Sur l’île de java, que l’on soit chrétien, musulman, bouddhiste ou hindouiste, on est d’abord kejawen. Le mot kejawen, que l’on peut traduire par javanisme, viendrait de la racine sanskrit Jiwa, l’âme, bien qu’une autre hypothèse lui donne pour origine le mot Jawa (Java).

Le kejawen est la voie mystique de Java qui rassemble tous les éléments de la culture javanaise. Ces éléments remonteraient à la période hindo-bouddhique de l’histoire javanaise qui connut son apogée lors du règne de l’empire Majapahit aux 13e et 14e siècles. Toutefois, les javanais s’accordent pour dire que la pensée kejawen est antérieure à toutes les religions qui ont abordé successivement les rivages de l’île de Java : l’hindouisme et le bouddhisme dès le 6e siècle, l’islam à partir du 8e siècle puis le christianisme lors des trois cents ans de colonisation hollandaise.

Le kejawen, contrairement aux autres religions, n’a pas de livre révélé, pas de dogme, pas de clergé.
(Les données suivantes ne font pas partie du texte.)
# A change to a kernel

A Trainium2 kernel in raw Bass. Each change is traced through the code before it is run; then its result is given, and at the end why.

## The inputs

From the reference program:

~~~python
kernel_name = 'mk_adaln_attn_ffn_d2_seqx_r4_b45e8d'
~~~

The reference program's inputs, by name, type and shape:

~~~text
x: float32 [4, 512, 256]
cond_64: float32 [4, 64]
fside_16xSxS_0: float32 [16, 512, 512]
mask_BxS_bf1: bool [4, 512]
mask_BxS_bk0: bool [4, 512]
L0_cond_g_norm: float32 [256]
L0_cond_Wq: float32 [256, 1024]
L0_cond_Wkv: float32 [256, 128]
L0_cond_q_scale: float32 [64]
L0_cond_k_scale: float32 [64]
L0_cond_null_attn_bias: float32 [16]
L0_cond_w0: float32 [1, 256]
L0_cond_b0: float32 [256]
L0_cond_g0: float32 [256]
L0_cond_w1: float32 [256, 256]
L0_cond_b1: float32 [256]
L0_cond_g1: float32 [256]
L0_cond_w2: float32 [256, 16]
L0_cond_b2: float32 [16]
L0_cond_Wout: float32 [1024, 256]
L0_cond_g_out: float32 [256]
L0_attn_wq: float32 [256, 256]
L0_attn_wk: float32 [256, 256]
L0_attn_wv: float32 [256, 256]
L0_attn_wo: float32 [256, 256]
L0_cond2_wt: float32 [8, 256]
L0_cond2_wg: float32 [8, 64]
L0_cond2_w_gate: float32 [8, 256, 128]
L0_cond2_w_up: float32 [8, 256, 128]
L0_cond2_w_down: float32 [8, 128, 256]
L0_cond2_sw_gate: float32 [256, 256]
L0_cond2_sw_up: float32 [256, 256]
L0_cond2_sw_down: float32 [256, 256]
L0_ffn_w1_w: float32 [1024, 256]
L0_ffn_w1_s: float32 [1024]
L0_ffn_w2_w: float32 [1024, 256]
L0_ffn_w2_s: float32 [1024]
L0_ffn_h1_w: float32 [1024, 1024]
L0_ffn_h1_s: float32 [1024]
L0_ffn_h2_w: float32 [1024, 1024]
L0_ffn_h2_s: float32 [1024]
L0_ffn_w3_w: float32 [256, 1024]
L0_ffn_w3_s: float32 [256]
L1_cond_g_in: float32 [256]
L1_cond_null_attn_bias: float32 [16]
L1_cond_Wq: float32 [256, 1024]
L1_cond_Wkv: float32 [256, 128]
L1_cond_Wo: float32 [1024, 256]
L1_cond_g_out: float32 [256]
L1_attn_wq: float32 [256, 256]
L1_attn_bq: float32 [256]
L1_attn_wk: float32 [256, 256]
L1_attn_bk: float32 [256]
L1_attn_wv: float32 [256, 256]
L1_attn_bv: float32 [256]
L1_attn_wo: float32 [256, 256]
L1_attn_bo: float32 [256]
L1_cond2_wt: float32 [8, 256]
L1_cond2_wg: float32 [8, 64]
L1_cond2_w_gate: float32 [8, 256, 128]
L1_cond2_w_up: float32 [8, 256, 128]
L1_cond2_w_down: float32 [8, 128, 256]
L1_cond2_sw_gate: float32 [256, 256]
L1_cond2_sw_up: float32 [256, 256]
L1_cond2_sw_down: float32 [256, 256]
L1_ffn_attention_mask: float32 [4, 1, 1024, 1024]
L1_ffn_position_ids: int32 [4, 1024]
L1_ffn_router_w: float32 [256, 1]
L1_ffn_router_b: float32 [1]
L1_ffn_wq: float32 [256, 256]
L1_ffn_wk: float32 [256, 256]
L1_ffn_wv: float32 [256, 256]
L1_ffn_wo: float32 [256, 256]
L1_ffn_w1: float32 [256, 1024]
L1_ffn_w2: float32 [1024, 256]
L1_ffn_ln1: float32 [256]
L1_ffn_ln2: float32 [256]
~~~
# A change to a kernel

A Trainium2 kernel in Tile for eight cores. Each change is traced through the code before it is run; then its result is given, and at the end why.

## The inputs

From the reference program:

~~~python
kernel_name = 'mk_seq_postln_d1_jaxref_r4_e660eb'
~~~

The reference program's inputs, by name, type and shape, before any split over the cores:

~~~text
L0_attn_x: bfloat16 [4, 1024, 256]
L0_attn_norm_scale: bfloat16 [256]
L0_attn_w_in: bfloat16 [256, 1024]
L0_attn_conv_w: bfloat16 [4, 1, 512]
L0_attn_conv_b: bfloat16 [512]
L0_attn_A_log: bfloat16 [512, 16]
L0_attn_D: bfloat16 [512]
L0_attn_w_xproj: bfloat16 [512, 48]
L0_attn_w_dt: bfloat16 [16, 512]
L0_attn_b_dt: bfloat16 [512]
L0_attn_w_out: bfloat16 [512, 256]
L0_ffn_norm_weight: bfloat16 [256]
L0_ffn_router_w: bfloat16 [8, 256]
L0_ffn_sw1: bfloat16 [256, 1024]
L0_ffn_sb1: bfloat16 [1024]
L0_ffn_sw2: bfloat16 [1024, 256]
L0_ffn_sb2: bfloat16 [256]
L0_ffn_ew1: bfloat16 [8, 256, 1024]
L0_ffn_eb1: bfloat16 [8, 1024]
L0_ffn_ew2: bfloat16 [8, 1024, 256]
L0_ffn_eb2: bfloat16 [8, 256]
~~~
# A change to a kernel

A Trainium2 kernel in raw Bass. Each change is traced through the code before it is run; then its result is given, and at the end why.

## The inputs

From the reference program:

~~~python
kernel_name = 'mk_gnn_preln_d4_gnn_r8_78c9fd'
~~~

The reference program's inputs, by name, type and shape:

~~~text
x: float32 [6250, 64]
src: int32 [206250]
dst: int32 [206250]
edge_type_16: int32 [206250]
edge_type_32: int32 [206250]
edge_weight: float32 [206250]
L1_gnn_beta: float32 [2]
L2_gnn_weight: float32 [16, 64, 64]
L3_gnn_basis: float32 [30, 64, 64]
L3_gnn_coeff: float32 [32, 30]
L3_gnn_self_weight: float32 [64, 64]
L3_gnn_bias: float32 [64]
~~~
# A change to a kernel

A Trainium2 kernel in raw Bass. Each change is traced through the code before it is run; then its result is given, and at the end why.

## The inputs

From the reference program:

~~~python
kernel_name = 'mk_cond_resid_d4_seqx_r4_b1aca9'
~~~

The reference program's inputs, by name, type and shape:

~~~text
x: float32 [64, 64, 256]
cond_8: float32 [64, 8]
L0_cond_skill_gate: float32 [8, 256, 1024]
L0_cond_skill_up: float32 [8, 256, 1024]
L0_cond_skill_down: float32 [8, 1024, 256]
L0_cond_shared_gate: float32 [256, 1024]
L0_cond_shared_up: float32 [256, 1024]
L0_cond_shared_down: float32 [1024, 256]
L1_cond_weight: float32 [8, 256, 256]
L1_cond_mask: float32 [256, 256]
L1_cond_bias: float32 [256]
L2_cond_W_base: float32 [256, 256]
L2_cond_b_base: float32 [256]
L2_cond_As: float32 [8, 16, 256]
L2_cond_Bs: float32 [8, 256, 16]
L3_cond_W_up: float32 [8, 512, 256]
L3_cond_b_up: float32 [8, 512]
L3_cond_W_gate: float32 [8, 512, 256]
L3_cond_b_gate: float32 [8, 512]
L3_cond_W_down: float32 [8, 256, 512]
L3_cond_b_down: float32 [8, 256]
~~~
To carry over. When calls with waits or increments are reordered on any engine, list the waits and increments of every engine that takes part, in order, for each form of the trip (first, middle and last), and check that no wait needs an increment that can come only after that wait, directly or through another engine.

C’est la religion naturelle des javanais transmise de génération en génération depuis des temps très lointains par la musique, les danses, la poésie, la méditation et les pratiques rituelles.

Le kejawen, c’est la recherche du mode de vie bon et approprié, la quête de l’harmonie entre les personnes au sein de la société, entre les hommes et l’univers et entre les hommes et Dieu. Pour les javanais, il faut rendre le monde beau, c’est-à-dire préserver l’univers pour le bien-être de ses habitants.
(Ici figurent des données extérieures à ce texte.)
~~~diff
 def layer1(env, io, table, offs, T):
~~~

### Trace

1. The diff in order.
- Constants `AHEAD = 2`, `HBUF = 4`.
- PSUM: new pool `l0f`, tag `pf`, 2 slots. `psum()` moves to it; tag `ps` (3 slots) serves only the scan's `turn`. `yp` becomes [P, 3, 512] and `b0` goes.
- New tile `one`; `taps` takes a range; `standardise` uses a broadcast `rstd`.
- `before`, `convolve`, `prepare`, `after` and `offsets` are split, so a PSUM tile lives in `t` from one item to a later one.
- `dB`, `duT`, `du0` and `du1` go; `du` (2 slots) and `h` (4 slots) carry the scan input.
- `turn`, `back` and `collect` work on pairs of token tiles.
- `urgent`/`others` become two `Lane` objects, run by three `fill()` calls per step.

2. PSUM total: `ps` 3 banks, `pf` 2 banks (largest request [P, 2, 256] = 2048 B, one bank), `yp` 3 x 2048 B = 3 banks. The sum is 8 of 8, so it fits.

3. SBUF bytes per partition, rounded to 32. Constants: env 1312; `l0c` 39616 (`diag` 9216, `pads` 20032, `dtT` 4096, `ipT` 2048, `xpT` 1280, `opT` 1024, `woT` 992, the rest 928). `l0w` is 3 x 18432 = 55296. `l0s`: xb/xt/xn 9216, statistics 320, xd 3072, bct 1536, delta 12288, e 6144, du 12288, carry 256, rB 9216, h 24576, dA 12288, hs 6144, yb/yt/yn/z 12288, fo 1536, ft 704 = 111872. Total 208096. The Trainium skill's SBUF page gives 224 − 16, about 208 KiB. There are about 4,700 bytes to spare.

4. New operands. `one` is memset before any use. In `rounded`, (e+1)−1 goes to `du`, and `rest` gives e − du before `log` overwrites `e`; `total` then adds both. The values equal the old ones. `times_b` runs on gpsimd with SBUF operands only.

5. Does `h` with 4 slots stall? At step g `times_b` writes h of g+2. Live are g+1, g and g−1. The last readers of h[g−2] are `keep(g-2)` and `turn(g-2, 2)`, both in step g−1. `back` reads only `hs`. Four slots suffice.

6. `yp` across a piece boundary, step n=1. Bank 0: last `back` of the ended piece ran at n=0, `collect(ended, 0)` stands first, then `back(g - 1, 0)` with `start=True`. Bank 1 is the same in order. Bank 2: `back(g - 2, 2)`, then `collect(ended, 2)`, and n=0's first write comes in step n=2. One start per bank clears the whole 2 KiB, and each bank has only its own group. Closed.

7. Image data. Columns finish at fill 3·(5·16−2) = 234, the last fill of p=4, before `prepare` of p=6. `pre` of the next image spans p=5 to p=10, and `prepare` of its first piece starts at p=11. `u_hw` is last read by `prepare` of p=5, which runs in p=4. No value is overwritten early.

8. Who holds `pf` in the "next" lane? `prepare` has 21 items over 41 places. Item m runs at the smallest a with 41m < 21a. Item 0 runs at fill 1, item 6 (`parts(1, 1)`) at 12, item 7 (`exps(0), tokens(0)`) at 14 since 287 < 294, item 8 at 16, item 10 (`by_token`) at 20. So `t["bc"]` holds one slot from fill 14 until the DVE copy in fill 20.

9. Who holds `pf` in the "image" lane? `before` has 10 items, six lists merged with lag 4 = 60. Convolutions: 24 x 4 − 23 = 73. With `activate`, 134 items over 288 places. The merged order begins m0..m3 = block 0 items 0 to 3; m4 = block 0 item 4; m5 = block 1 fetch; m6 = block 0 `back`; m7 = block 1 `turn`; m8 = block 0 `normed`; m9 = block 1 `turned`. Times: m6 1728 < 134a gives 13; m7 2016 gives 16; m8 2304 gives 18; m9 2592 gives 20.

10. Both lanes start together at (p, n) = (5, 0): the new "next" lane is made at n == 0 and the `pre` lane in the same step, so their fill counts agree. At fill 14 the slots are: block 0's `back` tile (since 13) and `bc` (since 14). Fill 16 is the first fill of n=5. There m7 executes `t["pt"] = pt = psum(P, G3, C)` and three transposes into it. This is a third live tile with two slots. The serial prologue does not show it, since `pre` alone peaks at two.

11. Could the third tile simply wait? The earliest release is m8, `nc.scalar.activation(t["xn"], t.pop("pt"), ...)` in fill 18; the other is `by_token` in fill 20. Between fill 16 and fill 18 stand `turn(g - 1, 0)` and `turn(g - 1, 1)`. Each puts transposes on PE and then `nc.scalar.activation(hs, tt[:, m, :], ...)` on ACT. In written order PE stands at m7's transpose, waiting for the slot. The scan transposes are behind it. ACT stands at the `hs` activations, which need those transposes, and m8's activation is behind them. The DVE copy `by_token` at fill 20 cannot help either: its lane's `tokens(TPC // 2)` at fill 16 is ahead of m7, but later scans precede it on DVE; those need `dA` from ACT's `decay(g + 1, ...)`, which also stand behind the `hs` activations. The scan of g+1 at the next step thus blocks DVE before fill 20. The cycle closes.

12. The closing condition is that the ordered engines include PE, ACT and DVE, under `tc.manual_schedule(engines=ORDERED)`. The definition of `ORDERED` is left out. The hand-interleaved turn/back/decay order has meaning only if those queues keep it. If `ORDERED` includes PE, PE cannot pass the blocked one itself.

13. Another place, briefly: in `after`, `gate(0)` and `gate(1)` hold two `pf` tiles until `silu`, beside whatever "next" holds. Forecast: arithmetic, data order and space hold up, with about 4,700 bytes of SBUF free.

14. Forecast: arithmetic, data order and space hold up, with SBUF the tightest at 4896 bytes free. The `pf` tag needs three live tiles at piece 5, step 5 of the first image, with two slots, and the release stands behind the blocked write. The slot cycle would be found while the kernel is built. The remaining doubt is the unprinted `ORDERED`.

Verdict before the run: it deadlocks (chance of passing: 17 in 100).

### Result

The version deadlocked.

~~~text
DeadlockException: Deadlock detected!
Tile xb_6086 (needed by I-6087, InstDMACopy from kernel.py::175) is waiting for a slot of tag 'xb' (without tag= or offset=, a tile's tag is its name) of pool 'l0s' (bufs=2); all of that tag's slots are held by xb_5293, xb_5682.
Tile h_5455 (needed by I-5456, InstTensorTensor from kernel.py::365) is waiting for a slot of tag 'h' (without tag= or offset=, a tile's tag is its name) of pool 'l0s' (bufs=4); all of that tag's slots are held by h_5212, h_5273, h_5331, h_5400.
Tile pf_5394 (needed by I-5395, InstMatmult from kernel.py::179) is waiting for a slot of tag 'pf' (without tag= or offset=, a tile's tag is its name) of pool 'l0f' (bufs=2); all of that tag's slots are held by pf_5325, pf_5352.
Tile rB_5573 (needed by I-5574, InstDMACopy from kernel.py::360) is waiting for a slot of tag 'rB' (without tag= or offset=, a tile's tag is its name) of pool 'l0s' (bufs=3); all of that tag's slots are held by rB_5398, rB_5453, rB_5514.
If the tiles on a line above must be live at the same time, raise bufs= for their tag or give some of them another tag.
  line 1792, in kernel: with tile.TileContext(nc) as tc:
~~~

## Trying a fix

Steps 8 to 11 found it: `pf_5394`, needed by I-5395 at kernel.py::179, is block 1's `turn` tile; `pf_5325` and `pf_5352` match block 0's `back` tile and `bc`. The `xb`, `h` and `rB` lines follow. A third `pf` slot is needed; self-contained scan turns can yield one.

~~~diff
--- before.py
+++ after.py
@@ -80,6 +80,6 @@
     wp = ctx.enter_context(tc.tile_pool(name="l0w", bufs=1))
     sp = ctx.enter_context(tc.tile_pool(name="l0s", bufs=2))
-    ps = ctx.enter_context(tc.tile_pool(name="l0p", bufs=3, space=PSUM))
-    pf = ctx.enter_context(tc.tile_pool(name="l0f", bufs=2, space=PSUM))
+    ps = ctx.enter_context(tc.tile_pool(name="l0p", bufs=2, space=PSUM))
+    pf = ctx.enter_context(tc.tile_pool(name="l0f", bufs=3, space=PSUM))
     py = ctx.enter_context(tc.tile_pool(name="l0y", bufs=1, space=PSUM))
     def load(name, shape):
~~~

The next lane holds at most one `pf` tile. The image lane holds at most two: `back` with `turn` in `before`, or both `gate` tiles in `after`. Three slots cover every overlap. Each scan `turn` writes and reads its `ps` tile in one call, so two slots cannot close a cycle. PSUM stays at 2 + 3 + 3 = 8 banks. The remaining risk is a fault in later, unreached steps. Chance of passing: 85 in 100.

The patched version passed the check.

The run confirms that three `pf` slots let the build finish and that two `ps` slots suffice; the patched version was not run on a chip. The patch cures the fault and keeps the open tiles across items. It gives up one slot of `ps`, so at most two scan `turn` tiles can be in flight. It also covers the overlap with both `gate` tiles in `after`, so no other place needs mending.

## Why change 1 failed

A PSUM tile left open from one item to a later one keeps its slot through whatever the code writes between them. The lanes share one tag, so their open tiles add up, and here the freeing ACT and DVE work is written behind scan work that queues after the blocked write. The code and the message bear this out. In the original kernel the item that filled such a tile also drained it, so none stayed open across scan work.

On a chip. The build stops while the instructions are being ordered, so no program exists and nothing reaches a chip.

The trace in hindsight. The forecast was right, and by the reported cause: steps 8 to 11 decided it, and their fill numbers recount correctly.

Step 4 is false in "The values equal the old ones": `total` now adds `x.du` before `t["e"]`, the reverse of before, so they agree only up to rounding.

Même si la plupart des habitants de Java ont été obligés après l’arrivée au pouvoir du président Suharto en 1968 d’adopter une des cinq religions officielles de l’Indonésie (islam, hindouisme, bouddhisme, protestantisme, catholicisme), les pratiques kejawen sont encore très visibles aujourd’hui.

Ainsi lors d’un voyage à Java il est courant de croiser l’une de ces pratiques kejawen tenues dans les villages, comme le slametan, repas entre voisins qui vise à assurer paix et prospérité à la communauté, ou alors la cérémonie du bersih desa, rite de purification du village au cours duquel Sri, la déesse du riz, est honorée.

Une autre pratique kejawen très importante a lieu le premier jour du calendrier javanais, nommé Satu Suro. Des milliers de javanais font alors le tour des remparts du palais du sultan de Yogyakarta, à pied et en silence. Cette procession a pour but de s’approcher au plus près de l’endroit où réside le Divin sur terre, point central d’une ligne imaginaire qui court du volcan Merapi, demeure de Sapu Jagad, le « balayeur du monde » qui purifie l’univers dans le cratère du volcan, jusqu’à la plage de Parangtritis où Ratu Kidul, reine de la mer du Sud et plus puissante des esprits javanais, se manifeste régulièrement.

C’est à ce même endroit que séjourne le sultan, le gardien des croyances kejawen dont le rôle est de préserver par des offrandes l’harmonie entre Dieu, les esprits, les hommes et les religions. Car pour les javanais toutes les religions se valent, ce qui n’a rien d’étonnant dans cette contrée où l’on retrouve l’un des islams les plus modérés et les plus tolérants du monde.

Depuis 2017, le gouvernement indonésien reconnait officiellement les croyances indigènes parmi lesquelles le Kejawen, qui peut désormais être mentionné sur la carte d’identité des habitants.